Examples for NXP microcontrollers

  1. RedSuite uIP TCP/IP stack on the NXP LPC17xx ARM Cortex-M3 microcontroller:

    The demo presented on this page was developed on an LPC1768 mounted on an CRB1768 development board from Code Red. It displays dynamically generated run time information and permits commands to be sent to the target from the web browser.

  2. Rowley CrossWorks uIP TCP/IP stack on the NXP LPC17xx ARM Cortex-M3 microcontroller:

    Similar to the RedSuite LPC1768 demo but this time using Rowley CrossWorks and targeted at the Keil MCB1700 development board.

  3. IAR Embedded Workbench uIP TCP/IP stack on the NXP LPC17xx ARM Cortex-M3 microcontroller:

    Similar to the RedSuite LPC1768 demo but this time using the IAR Embedded Workbench and targeted at the IAR Kickstart evaluation board.

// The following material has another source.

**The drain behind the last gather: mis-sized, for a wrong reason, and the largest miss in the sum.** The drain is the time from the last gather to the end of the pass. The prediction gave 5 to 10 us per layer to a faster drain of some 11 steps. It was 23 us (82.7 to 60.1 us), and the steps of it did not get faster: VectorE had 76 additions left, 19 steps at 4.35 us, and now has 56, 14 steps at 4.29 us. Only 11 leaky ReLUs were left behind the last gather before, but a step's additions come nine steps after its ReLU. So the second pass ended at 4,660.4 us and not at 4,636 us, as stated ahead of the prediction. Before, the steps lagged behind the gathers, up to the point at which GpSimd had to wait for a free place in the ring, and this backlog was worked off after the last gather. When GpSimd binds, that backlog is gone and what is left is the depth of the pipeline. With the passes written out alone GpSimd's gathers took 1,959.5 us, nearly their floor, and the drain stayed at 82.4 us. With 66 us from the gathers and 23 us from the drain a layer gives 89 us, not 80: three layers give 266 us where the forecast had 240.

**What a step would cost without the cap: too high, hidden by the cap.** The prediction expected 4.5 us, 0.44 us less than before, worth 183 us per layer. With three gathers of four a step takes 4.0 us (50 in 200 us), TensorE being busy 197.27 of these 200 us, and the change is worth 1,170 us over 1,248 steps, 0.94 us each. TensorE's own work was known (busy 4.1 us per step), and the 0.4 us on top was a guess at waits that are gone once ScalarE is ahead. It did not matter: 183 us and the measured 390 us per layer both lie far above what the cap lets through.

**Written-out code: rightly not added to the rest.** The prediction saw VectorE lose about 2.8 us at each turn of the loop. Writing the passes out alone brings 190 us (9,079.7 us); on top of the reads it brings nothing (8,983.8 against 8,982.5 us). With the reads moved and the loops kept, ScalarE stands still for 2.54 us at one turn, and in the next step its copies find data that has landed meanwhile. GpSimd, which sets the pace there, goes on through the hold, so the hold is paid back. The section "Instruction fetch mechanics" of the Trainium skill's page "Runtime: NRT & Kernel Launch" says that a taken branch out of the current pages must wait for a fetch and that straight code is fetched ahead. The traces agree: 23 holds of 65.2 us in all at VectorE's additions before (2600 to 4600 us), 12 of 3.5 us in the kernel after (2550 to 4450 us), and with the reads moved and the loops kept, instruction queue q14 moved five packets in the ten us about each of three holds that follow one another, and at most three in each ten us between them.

  4. Open source uIP TCP/IP stack on an LPC2368:

    Demonstrates control over the target hardware IO from the served web pages.

  5. LPC2368 project again - this time using Eclipse:

    The LPC2368 embedded web server example created using completely open source development tools.

  6. Open source uIP TCP/IP stack on an LPC2124:

    Includes a polled mode Crystal LAN CS8900 driver (thanks to Paul Curtis).


Examples for Renesas processors

  1. Open source FreeTCPIP (based heavily on uIP) examples for the RX62N microcontroller:

    There are six FreeRTOS demo applications for the RX62N microcontroller. One for the Renesas compiler, one for the GCC compiler, and one for the IAR compiler. Two projects are provided for each compiler, one for the Renesas Starter Kit (RSK), and the other for the Renesas Demonstration Kit (RDK). The web server example includes the use of CGI scripting to show task and run time statistics.

  2. Open source uIP TCP/IP stack on an SH7216 (SuperH SH-2A FPU):

    The web server example includes basic CGI scripting functionality. This is used to generate pages to display both TCP/IP and task run time statistics.


Examples for ST microcontrollers

  1. Open source uIP TCP/IP stack and lwIP TCP/IP stack on an STR912 (ARM9):

    This demo includes options to use either the uIP or the lwIP stack, this time targeted at an ARM9 processor.

  2. Open source uIP TCP/IP stack on an STM32 (ARM Cortex-M3):

    Rowley CrossWorks demo that includes an embedded web server.


Examples using WizNET interfaces

  1. WizNET hardware TCP/IP stack - I2C interface:

    This example uses a TCP/IP coprocessor to produce an embedded web server through the I2C port!

  2. WizNET hardware TCP/IP stack - memory mapped interface:

    This example uses the same TCP/IP coprocessor, but with a memory mapped interface on a Tern E-Engine controller.